Pasalnya, pihak PT BSSU diduga telah menyerobot tanah adat Dayak milik masyarakat Desa Marapit seluas 113,5 Ha.
“Tanah ini milik ahli waris Ajak Jaya atas nama enam orang anaknya, sudah digarap pihak PT BSSU sejak tahun 1945, luar biasa sekali,” jelas Gumpul.
Lanjut Gumpul menjelaskan, selain tanah milik masyarakat, PT BSSU juga menggarap tanah yang berdiri Situs Budaya.
“Pihak PT juga menduduki yang diatasnya berdiri situs budaya yang bernama Karamat Ongko Mangku Suling atau Amai Suling,” terangnya.

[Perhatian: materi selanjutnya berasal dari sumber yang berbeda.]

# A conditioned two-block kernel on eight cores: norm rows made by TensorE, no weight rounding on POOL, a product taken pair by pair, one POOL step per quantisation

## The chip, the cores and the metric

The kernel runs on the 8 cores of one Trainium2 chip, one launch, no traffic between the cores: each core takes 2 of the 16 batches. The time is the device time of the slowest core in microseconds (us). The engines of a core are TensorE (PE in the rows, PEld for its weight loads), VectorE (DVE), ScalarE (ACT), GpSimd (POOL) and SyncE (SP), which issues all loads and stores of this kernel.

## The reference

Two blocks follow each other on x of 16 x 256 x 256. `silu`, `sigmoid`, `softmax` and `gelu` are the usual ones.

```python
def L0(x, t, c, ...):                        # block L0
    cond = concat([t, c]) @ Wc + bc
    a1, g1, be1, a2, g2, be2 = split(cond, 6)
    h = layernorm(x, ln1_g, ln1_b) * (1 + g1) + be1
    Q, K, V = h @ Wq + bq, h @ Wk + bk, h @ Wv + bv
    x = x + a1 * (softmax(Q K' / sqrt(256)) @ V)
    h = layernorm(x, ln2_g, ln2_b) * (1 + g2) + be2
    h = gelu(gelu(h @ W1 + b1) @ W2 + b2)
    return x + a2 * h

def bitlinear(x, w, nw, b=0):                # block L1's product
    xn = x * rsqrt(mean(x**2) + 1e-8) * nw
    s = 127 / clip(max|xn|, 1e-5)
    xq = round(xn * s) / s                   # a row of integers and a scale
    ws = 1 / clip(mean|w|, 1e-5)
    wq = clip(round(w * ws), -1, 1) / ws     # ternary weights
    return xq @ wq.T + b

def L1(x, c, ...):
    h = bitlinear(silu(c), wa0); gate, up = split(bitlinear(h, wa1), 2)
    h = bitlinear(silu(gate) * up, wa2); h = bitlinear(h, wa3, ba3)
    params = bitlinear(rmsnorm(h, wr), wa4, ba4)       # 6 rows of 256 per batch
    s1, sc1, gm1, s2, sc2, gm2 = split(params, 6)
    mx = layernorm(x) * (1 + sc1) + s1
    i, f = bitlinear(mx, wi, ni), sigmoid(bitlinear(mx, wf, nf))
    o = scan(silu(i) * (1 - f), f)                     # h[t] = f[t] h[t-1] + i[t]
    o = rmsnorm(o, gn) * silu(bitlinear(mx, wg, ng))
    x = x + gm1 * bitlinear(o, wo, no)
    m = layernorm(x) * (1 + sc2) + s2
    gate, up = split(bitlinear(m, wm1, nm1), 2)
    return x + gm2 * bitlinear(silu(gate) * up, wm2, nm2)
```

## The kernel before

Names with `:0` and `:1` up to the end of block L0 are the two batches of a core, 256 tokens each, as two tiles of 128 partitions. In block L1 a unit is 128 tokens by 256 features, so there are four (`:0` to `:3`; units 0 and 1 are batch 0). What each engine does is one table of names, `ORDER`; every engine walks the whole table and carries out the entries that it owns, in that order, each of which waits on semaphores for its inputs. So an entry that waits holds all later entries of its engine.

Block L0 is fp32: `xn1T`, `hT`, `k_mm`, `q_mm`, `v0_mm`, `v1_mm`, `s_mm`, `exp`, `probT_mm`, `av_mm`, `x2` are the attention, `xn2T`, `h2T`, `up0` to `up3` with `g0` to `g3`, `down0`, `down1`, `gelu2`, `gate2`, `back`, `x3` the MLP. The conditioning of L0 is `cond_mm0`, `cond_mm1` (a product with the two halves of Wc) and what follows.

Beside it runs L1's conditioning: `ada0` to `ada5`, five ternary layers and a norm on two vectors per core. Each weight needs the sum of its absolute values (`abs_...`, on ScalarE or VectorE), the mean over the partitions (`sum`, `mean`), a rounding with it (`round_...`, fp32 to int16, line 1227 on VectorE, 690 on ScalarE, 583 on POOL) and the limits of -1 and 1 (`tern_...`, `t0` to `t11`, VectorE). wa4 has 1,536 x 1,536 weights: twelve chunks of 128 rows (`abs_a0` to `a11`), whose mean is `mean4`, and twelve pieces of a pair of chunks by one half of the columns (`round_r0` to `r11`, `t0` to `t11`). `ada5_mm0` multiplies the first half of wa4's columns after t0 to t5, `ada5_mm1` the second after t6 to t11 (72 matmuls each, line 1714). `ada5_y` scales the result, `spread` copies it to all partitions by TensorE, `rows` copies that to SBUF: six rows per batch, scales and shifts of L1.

Gumpul memaparkan, selain terdapat situs budaya, lokasi tersebut terdapat kebun buah dan daerah yang dilarang untuk di gusur.
“Ada Kaleka disana, yaitu kebun buah produktif dan menurut informasi disana juga ada daerah yang tidak boleh di gusur, namanya Paewan, faktanya saat ini keduanya kini telah digusur oleh pihak PT BSSU,” paparnya.
Gumpul menjelaskan, sebelum tanah tersebut digusur, pada tahun 2014 pihak ahli waris telah mematok batas tanah seluas 113,5 Ha.
“Mengapa luasnya hingga demikian, karena masyarakat Dayak memiliki budaya yaitu ladang berpindah, tapi bekas ladangnya itu selalu ditanami buah buahan,” jelasnya.
Ia menambahkan, Pihak ahli waris masih mempertanyakan dasar pihak PT BSSU telah menyerobot tanah adat tersebut.
“Menurut informasi yang beredar, konon katanya pihak PT BSSU membeli, tapi pihak ahli waris tidak tahu siapa penjualnya dan penjual tersebut sudah tentu bukan hak nya,” ucapnya.
Gumpul berkesimpulan bahwa pihak PT BSSU dianggap sebagai penadah atau bersekongkol melakukan tindak pidana penyerobotan tanah milik orang lain.
“Mereka (ahli waris) sudah berjuang dan berusaha untuk bertemu dengan pihak PT BSSU sebanyak delapan kali, namun tidak membuahkan hasil,” ujar Gumpul.
Berdasarkan hal tersebut, lanjut Gumpul, pihak ahli waris berusaha mencari tahu dengan mendatangi Kalteng Watch Anti Mafia Tanah.
“Mereka sepakat untuk menempuh jalur hukum pidana dengan pasal 385 KHUP yaitu penyerobotan tanah,” Tutupnya.